> _Exercise goal_: Search the records below for the word "hidden". Copy each line where it occurs.

Collection entries:
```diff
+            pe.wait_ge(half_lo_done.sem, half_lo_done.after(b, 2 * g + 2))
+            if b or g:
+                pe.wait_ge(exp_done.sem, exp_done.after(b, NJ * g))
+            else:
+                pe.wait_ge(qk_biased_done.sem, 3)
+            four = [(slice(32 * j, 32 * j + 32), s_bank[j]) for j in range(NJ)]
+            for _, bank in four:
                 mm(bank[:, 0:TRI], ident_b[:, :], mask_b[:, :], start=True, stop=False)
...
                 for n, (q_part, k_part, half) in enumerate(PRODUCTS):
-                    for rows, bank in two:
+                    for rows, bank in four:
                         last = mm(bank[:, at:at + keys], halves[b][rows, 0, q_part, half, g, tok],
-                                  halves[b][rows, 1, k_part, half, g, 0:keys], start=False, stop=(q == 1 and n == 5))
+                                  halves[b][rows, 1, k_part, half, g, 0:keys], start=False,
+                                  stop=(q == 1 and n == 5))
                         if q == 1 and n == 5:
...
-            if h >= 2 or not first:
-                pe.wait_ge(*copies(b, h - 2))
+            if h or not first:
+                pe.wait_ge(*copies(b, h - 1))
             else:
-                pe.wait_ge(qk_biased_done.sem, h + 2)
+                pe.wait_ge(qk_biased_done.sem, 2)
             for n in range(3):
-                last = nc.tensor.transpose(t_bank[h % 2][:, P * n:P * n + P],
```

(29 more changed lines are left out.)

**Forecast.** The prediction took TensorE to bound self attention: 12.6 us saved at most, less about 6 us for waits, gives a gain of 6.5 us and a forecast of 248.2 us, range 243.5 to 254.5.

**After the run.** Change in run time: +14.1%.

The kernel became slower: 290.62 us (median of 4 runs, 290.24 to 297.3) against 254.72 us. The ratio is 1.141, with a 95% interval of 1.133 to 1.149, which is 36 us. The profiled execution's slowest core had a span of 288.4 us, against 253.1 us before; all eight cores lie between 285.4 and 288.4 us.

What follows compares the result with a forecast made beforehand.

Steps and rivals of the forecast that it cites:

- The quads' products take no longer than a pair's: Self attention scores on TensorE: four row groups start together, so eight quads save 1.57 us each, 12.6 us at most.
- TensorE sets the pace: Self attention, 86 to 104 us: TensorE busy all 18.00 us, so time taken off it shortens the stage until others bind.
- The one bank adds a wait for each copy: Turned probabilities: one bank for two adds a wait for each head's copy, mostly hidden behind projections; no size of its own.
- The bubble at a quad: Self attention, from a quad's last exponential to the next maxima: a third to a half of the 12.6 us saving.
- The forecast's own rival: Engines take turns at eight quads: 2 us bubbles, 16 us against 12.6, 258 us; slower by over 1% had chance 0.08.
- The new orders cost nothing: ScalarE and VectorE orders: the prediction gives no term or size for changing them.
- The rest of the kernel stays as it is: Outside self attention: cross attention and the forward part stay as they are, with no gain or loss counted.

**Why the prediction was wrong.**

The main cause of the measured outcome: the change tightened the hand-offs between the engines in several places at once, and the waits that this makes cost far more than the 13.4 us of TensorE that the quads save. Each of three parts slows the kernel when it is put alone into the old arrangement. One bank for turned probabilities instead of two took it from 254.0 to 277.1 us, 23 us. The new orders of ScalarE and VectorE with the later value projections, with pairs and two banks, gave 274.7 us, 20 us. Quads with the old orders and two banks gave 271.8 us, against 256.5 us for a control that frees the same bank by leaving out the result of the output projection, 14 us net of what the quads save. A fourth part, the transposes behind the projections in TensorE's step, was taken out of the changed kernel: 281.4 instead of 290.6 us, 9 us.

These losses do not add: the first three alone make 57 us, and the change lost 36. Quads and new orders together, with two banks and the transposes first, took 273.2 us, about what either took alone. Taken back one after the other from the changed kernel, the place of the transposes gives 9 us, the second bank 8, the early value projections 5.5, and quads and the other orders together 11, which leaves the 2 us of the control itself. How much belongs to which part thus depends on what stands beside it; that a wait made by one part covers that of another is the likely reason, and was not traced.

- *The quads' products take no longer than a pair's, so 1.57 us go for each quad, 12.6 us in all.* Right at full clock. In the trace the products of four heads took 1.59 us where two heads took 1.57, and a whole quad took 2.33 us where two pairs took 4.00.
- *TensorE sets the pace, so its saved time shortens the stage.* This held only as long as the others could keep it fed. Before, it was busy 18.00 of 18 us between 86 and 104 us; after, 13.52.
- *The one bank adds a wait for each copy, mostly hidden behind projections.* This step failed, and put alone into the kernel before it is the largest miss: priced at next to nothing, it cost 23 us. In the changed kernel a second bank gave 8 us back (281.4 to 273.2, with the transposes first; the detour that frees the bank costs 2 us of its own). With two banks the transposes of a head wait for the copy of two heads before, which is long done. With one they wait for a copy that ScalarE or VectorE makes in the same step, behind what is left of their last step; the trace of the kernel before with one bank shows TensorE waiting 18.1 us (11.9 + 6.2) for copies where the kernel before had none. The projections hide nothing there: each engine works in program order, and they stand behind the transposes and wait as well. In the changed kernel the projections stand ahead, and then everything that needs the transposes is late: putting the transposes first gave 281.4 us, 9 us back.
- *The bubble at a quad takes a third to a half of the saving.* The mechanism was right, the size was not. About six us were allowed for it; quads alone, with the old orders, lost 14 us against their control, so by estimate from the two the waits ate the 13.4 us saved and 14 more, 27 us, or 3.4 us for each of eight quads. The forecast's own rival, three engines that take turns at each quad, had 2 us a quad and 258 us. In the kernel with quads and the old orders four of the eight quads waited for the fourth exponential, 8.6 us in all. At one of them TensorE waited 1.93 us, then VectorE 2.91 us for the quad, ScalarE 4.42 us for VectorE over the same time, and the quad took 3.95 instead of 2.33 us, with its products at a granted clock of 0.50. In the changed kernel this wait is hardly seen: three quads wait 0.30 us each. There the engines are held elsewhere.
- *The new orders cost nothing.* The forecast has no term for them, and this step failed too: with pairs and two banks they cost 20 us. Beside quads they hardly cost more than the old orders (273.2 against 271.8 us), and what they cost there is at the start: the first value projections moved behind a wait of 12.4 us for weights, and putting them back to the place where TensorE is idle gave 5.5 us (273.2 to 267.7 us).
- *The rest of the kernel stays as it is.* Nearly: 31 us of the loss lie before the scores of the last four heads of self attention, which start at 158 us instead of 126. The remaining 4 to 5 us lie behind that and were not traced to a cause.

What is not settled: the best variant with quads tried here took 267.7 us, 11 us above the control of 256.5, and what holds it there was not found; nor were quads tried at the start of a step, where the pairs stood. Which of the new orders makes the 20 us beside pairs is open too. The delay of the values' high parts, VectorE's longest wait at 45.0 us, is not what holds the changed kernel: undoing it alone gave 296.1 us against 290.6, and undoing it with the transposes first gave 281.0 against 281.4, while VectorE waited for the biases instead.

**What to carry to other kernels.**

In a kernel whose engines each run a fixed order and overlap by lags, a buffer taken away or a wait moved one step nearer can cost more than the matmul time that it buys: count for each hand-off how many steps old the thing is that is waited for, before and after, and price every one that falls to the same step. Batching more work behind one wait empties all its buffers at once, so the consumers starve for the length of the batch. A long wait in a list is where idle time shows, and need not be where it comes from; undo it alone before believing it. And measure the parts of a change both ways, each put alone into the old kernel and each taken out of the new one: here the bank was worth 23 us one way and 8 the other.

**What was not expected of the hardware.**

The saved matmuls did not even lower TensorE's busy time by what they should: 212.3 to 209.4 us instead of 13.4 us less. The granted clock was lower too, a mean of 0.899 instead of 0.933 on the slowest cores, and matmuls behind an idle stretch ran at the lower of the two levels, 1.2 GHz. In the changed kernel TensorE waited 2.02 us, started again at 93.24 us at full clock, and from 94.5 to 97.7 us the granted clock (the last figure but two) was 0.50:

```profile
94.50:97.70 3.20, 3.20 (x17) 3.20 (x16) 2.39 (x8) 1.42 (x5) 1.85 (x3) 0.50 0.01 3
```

==

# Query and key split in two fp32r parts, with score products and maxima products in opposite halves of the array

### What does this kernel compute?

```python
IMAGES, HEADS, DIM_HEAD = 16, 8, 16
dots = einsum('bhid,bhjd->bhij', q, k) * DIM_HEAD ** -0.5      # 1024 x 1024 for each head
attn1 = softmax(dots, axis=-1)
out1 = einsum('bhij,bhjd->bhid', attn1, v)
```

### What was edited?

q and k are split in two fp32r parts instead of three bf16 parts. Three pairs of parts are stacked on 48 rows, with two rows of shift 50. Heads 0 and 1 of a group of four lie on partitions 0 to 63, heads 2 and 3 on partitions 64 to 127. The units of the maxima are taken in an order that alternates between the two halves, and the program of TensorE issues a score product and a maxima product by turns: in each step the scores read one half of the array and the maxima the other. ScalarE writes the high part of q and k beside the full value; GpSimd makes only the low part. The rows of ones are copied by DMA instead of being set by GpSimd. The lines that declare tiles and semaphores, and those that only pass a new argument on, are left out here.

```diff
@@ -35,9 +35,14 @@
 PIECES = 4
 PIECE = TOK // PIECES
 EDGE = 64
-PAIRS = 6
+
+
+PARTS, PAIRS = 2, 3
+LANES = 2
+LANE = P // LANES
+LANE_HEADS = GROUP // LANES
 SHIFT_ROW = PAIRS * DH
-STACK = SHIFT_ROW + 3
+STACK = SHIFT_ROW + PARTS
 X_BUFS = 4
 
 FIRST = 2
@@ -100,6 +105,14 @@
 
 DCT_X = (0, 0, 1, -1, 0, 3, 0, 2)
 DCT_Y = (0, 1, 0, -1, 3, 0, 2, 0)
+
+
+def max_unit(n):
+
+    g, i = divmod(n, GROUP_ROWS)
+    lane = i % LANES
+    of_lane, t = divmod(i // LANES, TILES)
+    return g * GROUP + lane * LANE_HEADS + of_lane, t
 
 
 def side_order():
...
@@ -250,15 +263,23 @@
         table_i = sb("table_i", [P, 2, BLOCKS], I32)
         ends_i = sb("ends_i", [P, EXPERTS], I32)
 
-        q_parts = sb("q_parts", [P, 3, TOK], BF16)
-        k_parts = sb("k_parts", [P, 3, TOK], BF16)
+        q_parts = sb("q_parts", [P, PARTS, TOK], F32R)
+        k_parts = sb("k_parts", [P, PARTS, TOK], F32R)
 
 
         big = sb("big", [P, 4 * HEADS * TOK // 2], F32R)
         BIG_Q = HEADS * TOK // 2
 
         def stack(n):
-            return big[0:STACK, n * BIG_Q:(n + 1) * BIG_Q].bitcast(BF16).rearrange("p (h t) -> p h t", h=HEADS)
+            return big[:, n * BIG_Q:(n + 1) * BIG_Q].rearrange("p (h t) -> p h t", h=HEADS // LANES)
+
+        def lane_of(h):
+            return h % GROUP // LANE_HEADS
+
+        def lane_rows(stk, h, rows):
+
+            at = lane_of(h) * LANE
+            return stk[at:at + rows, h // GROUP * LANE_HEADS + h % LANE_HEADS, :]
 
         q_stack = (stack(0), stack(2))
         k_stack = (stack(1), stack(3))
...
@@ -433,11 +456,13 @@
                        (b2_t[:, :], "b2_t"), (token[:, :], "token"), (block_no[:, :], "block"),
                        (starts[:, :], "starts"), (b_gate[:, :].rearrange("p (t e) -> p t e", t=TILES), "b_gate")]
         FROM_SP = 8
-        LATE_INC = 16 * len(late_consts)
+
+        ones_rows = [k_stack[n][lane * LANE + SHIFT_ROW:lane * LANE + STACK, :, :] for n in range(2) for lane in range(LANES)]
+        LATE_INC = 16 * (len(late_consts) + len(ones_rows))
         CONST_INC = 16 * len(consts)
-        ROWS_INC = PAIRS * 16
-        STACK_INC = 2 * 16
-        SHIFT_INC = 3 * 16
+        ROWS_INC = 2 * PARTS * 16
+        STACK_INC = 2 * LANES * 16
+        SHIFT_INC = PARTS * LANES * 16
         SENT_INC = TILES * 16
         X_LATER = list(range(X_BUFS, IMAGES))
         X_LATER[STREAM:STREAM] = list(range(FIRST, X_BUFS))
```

--

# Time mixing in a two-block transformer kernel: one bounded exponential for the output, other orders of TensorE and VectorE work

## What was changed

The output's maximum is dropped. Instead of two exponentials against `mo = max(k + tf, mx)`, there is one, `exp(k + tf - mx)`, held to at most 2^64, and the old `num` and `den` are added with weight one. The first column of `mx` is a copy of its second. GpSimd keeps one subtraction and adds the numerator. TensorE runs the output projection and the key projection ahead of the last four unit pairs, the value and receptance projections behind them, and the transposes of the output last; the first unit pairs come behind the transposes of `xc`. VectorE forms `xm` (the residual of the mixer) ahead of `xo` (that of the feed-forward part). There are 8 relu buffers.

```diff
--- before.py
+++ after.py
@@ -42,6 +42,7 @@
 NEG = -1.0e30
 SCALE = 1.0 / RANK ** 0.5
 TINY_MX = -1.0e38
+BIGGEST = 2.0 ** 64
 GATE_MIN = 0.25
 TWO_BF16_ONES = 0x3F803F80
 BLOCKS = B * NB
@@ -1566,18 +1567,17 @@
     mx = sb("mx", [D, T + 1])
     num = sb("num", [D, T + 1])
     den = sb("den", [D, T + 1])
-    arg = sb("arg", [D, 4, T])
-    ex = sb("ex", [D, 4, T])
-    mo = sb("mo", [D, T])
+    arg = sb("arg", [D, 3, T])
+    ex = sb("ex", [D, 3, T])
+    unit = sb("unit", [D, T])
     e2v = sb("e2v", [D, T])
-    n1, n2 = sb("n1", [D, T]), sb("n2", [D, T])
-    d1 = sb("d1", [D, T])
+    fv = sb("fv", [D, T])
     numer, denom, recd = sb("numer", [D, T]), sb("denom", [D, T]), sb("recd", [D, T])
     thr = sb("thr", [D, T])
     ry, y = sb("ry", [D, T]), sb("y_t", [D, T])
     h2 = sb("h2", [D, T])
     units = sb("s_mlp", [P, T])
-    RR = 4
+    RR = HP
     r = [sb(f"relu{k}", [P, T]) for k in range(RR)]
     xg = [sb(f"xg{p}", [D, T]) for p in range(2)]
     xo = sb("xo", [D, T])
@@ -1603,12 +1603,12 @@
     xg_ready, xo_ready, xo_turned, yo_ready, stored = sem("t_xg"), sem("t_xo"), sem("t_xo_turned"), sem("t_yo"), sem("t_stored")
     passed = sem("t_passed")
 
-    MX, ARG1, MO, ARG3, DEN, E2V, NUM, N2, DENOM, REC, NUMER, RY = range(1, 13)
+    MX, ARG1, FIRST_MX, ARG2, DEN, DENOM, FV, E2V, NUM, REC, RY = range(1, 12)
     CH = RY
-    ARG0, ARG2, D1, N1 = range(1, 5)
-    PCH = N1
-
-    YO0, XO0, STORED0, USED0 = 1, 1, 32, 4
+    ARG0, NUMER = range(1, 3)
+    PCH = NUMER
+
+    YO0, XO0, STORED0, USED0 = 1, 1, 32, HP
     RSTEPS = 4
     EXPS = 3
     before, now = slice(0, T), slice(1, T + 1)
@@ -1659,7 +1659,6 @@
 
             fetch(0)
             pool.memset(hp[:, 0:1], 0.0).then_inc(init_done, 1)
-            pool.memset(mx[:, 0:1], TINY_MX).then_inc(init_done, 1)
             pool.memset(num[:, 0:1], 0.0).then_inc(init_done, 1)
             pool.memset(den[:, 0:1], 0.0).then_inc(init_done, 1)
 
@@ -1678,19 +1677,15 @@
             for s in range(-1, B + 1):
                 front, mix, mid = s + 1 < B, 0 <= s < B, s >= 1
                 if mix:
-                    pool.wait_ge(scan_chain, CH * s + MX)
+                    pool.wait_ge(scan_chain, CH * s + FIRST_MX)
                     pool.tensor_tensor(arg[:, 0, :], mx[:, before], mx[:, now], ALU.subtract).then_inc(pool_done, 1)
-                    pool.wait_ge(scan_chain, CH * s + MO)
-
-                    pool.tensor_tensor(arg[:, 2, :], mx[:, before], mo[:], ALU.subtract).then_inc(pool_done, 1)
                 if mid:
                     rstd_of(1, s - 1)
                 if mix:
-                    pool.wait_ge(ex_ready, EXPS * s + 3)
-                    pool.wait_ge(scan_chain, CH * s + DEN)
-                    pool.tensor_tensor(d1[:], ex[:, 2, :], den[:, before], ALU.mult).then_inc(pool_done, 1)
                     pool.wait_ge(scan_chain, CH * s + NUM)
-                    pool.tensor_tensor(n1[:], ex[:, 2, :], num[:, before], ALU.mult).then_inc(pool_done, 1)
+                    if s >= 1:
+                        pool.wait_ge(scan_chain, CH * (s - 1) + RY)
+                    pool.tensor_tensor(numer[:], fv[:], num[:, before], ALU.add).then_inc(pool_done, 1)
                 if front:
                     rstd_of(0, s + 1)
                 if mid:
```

> _Problem solution_:
- The one bank adds a wait for each copy: Turned probabilities: one bank for two adds a wait for each head's copy, mostly hidden behind projections; no size of its own.
- *The one bank adds a wait for each copy, mostly hidden behind projections.* This step failed, and put alone into the kernel before it is the largest miss: priced at next to nothing, it cost 23 us. In the changed kernel a second bank gave 8 us back (281.4 to 273.2, with the transposes first; the detour that frees the bank costs 2 us of its own). With two banks the transposes of a head wait for the copy of two heads before, which is long done. With one they wait for a copy that ScalarE or VectorE makes in the same step, behind what is left of their last step; the trace of the kernel before with one bank shows TensorE waiting 18.1 us (11.9 + 6.2) for copies where the kernel before had none. The projections hide nothing there: each engine works in program order, and they stand behind the transposes and wait as well. In the changed kernel the projections stand ahead, and then everything that needs the transposes is late: putting the transposes first gave 281.4 us, 9 us back.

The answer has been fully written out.